The experiment is about tossing a pair of dice so we really have to look at the results of two dice rolls first before calculating the sum. Because going directly to the sum makes you lose valuable information about the experiment ,that is the number of ways an outcome can occur because the mistake in your second approach is you assumed all sums have same number of possibilities to occur.

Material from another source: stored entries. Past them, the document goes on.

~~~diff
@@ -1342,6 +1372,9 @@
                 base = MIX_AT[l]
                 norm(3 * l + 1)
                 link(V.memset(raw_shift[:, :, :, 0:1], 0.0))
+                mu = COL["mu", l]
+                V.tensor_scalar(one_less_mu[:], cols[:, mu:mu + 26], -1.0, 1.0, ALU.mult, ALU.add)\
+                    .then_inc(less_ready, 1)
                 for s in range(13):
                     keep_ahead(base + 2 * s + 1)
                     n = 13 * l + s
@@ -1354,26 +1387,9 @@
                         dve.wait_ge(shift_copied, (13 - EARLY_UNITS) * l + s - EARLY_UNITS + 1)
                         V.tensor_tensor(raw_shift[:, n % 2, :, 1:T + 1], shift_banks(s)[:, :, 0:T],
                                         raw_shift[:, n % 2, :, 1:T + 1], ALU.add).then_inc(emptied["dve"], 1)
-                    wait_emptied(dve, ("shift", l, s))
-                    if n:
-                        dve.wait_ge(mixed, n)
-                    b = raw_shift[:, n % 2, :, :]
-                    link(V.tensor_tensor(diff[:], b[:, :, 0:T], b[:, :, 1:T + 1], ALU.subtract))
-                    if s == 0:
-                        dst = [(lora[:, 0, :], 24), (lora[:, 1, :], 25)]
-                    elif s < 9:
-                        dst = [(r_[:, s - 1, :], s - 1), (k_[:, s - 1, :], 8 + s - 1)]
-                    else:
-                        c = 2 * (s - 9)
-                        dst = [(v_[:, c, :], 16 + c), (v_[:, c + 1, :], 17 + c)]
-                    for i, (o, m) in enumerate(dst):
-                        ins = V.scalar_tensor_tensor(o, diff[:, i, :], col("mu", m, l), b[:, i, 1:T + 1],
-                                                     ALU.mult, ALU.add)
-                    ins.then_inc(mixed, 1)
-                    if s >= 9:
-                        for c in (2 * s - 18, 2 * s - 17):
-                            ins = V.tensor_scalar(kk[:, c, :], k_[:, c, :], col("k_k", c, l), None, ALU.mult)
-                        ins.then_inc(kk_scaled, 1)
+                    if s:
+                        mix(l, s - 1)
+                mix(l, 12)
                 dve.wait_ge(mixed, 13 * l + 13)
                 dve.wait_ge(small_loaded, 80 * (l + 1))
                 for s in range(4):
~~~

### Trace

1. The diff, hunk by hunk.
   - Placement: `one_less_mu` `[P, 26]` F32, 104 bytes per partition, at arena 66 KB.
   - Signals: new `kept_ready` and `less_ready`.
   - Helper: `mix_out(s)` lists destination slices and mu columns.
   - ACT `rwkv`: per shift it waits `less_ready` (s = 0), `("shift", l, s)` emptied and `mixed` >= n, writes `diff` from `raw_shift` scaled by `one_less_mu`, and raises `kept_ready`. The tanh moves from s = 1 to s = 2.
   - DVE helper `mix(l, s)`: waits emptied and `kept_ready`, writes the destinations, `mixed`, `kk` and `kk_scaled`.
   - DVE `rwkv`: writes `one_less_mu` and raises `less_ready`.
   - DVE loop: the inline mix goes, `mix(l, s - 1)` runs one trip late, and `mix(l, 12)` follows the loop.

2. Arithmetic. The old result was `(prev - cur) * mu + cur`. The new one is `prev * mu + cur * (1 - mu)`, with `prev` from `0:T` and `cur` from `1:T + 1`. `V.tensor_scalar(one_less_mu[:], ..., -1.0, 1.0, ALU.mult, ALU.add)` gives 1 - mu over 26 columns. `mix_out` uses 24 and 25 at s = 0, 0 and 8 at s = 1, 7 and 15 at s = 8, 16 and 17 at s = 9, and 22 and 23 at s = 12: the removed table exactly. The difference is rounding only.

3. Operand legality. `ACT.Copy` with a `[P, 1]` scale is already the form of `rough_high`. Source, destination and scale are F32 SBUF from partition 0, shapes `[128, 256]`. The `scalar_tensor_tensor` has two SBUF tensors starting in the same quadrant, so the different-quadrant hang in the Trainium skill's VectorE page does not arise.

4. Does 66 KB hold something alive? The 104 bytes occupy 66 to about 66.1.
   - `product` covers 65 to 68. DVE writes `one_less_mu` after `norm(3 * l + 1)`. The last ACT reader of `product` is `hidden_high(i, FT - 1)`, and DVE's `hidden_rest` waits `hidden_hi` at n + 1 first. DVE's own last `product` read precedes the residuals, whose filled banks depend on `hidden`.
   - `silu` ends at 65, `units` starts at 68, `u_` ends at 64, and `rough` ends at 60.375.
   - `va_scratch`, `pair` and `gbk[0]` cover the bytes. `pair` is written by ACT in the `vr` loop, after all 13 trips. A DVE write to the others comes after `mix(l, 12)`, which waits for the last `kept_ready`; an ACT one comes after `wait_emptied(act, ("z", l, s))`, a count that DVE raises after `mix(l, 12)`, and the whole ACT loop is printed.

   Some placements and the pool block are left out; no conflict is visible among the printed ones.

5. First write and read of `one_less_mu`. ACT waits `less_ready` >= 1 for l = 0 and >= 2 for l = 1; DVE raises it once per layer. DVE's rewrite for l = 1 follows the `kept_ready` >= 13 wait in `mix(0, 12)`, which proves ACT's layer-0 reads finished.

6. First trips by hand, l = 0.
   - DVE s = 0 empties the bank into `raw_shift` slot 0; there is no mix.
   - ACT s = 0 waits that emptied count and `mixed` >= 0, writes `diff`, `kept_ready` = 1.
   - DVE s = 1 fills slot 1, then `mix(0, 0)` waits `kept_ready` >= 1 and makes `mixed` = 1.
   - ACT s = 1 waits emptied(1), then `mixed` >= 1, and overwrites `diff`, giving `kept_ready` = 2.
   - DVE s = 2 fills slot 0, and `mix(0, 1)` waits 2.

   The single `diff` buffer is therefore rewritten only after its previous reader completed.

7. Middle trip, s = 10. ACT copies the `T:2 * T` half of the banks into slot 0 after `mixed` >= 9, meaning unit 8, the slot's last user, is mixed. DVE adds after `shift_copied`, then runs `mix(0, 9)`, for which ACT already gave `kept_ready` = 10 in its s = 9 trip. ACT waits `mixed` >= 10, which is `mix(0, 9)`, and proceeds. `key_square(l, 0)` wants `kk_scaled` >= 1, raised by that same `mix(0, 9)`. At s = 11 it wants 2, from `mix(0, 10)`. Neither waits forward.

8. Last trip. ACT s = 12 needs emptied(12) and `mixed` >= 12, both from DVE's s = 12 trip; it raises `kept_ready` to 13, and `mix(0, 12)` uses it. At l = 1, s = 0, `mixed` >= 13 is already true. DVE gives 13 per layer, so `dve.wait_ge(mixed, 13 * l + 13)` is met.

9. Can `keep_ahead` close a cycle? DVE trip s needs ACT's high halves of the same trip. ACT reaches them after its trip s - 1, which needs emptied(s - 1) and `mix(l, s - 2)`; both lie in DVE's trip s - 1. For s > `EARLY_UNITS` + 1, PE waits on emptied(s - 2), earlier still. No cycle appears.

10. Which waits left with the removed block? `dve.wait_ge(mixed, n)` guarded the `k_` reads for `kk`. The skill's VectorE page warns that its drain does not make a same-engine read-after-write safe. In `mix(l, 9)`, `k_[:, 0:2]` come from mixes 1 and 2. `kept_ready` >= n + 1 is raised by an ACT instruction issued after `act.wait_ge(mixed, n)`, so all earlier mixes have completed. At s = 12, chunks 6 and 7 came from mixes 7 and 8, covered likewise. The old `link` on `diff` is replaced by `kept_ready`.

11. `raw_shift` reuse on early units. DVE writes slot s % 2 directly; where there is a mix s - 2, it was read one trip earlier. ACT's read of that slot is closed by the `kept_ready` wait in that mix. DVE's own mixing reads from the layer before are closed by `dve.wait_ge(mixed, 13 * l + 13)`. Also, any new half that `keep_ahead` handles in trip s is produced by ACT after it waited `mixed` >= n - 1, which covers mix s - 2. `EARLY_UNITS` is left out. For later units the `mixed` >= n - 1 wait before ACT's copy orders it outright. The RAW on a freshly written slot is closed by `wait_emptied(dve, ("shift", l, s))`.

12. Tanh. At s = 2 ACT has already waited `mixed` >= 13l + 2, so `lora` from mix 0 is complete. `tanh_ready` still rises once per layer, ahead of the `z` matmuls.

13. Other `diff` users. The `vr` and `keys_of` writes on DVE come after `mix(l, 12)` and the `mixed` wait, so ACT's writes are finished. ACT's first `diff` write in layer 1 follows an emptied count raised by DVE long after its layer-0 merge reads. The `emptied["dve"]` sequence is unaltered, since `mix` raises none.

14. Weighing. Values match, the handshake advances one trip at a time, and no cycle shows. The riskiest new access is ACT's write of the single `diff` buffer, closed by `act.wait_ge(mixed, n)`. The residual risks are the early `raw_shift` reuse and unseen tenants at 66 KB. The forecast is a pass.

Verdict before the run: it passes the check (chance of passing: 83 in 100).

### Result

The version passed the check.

The first table below shows all possibilities, while the second table shows you how many times a sum can occur.

First	Second	Sum
1	1	2
2	1	3
3	1	4
4	1	5
5	1	6
6	1	7
1	2	3
2	2	4
3	2	5
4	2	6
5	2	7
6	2	8
1	3	4
2	3	5
3	3	6
4	3	7
5	3	8
6	3	9
1	4	5
2	4	6
3	4	7
4	4	8
5	4	9
6	4	10
1	5	6
2	5	7
3	5	8
4	5	9
5	5	10
6	5	11
1	6	7
2	6	8
3	6	9
4	6	10
5	6	11
6	6	12

Sum	Number of Possibilities it occurs
2	1
3	2
4	3
5	4
6	5
7	6
8	5
9	4
10	3
11	2
12	1

Answer 4

The reason your method does not work is because the eleven possible sums of the dice, between $2$ and $12$, are not equally likely. Instead, the $36$ possible ordered pairs of numbers rolled by the dice are equally likely. The reason that each pair of numbers is equally likely is a consequence of the fact that the two dice are independent. Namely, if we let $X$ be the result of the first die, and $Y$ of the second, then for any numbers $x,y\in \{1,\dots,6\}$, $$ P(X=x\text{ and }Y=y)\stackrel{\text{indep.}}=P(X=x)P(Y=y)=(1/6)\cdot(1/6)=1/36. $$ Above, used the fact that $X$ and $Y$ are independent, along with the fact that each value of $X$ is equally likely, and the same for $Y$ (the dice are fair).